The fact that the deal is with Broadcom does make sense though. Unlike pure chipmakers, Broadcom has expertise in complete end-to-end system deployment — from ASIC development to Ethernet switching, NICs, and optical interconnects. Broadcom has already been a central partner with the likes of Google, Meta, and Amazon, in building application-specific accelerators (ASICs).

But that’s about all we know about the deal so far. We don’t really know anything about the hardware itself, along with how or if the custom silicon will compete with hardware from AMD and Nvidia.

Inference at scale

The chips don’t necessarily need to compete with the likes of AMD and Nvidia, though. A custom inference accelerator opens the door to significantly lower hardware costs compared to state-of-the-art training GPUs like Nvidia’s H100 or AMD’s MI450. These chips are built for flexibility, with oversized compute arrays and massive memory bandwidth — features that make them powerful but extremely expensive.

Inference silicon, by contrast, can strip out much of that overhead. It can use lower-precision math (such as INT8 or FP8), smaller on-chip caches, and simpler interconnects, all tailored to predictable inference workloads. That means lower power draw, reduced cooling requirements, and a smaller bill of materials per rack — translating to lower cost per token at the massive scale OpenAI operates.
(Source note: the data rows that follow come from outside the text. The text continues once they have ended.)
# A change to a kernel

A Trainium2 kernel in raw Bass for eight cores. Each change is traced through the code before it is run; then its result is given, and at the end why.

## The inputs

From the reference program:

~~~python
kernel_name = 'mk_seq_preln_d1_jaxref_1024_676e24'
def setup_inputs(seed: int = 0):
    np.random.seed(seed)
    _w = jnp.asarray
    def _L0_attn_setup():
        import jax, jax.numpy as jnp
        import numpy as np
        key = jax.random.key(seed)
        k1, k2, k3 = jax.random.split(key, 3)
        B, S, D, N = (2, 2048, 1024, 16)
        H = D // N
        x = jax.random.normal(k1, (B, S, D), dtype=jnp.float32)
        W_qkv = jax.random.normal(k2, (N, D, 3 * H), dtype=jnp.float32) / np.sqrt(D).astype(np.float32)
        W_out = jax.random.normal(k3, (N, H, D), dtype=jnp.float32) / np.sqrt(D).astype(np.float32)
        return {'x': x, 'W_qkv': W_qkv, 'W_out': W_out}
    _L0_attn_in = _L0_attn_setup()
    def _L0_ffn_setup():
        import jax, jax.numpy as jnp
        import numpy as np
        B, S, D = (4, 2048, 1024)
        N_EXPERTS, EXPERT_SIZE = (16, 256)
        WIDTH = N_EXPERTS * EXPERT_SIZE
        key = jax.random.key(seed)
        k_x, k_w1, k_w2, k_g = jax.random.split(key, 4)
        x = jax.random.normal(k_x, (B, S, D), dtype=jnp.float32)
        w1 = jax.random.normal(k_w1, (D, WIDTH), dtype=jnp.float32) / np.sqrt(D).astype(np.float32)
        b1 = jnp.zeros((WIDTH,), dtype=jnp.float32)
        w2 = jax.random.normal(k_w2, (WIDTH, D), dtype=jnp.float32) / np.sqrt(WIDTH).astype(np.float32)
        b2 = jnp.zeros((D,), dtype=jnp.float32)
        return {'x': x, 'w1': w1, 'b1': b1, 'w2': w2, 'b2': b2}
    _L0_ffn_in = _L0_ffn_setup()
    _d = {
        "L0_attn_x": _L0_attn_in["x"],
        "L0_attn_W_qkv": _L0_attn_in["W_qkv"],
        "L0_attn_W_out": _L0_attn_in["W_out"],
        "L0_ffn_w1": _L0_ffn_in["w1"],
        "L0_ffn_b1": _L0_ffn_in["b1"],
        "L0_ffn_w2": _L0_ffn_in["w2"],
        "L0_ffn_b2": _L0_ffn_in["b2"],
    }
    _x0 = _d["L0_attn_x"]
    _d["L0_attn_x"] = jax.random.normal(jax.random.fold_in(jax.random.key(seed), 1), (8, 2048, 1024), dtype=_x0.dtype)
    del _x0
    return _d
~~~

But while the huge demand for Nvidia and AMD GPUs will likely be impacted by an increased number of companies designing custom silicon, silicon for training will still remain dominated by the likes of Nvidia for the foreseeable future. If OpenAI’s custom accelerators can handle inference at scale, Nvidia could lose some of the high-margin, high-volume workloads that make up the bulk of its data-center revenue.

In short, OpenAI’s trio of deals — with Nvidia, AMD, and now Broadcom — marks a new phase in AI infrastructure strategy. The GPU giants remain essential, but OpenAI is clearly working to rebalance power across its supply chain and bring more of its compute under its own control.